Jim Woodruff

Profile
- Position: End

Personal information
- Born: July 11, 1903 Johnson County, Nebraska
- Died: November 21, 2007 (aged 104) Tucson, Arizona
- Listed height: 6 ft 3 in (1.91 m)
- Listed weight: 210 lb (95 kg)

Career information
- High school: Hillsboro (IL)

Career history
- Chicago Cardinals (1926); Buffalo Bisons (1929);

Career statistics
- Games: 7

= Jim Woodruff =

American football player (1903–2007)

James Lee Woodruff (July 11, 1903 – November 21, 2007) was an American football player.

Woodruff was born in 1903 (although some sources give 1905) in Johnson County, Nebraska. He grew up and attended high school in Hillsboro, Illinois. He attended the University of Illinois.
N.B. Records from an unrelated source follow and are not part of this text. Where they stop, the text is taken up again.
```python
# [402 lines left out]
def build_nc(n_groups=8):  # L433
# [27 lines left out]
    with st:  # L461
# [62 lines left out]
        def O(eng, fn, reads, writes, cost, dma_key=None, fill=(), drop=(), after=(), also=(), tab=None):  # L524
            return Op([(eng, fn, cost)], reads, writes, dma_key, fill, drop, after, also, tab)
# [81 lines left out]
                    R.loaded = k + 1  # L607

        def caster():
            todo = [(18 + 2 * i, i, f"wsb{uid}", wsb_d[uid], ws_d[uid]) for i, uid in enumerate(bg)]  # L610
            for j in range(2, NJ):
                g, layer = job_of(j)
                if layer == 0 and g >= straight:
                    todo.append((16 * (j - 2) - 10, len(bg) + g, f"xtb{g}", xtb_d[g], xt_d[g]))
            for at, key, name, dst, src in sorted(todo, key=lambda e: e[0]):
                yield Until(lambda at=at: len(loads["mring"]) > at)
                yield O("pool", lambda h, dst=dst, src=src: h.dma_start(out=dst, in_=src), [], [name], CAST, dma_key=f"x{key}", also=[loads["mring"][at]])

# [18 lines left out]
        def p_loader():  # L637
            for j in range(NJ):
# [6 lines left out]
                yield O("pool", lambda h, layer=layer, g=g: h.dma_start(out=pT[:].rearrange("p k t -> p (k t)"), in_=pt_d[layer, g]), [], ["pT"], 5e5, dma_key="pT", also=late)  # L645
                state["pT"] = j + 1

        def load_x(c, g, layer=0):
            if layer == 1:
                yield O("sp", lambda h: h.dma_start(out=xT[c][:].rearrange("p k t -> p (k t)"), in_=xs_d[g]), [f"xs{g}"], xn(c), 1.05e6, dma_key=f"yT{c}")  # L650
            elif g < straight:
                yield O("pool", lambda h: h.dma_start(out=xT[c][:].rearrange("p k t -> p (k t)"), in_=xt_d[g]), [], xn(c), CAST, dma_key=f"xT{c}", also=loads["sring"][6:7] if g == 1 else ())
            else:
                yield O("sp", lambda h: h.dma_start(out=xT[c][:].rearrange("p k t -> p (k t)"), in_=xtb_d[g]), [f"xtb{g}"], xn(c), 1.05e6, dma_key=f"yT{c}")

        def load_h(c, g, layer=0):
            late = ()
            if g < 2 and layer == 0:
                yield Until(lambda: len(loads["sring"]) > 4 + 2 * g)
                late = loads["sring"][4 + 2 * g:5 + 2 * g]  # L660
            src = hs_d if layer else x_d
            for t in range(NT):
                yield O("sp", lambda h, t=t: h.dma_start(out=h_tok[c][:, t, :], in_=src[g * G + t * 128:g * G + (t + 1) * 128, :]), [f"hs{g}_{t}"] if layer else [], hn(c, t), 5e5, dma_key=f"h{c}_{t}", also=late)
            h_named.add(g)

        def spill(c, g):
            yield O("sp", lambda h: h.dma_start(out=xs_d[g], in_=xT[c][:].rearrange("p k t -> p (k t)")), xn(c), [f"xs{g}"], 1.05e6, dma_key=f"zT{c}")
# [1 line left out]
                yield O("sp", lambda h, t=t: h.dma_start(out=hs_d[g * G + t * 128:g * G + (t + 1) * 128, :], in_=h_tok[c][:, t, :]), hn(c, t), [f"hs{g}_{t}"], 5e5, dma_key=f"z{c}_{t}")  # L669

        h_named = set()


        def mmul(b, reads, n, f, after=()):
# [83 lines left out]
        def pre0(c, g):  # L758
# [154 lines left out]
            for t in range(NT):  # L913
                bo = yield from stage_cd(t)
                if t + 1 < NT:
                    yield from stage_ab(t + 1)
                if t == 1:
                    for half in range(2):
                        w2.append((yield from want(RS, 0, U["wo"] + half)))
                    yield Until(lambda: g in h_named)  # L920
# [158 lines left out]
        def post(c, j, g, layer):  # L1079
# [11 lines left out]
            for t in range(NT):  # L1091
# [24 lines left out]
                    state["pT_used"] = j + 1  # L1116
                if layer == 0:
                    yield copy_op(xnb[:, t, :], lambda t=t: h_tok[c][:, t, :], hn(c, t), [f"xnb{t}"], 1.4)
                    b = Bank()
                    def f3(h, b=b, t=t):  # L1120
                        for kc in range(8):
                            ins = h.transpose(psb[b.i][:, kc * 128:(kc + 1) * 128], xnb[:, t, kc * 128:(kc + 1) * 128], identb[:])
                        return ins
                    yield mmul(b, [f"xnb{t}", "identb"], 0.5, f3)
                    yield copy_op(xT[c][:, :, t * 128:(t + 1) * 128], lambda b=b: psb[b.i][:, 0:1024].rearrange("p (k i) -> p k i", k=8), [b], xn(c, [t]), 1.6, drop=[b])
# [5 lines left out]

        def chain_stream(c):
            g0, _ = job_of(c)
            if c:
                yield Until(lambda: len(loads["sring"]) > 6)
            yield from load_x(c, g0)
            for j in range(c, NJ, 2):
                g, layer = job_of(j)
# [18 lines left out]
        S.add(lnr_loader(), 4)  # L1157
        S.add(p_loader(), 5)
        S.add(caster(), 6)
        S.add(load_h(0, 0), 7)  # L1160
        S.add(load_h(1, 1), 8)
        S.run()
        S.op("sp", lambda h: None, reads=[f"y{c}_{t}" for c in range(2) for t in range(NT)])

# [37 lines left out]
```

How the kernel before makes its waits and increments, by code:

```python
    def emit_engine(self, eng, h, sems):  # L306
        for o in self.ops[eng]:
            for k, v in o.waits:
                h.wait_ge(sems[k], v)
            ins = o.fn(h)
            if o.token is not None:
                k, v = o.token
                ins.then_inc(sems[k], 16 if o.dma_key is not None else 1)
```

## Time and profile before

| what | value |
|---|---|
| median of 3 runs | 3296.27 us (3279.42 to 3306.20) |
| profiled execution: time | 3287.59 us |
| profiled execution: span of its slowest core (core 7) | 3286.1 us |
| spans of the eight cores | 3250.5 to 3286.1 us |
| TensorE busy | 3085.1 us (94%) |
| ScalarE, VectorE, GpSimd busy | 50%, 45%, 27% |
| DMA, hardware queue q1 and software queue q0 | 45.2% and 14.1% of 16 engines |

Woodruff played professional football in the National Football League (NFL) as an end and tackle for the Chicago Cardinals in 1926 and the Buffalo Bisons in 1929. He appeared in seven NFL games, five as a starter. He scored one touchdown during the 1929 season.

Woodruff served as the President of the Illinois Funeral Directors Association. He died in 2007 in Tucson, Arizona. He is said to have been the longest lived NFL player in history.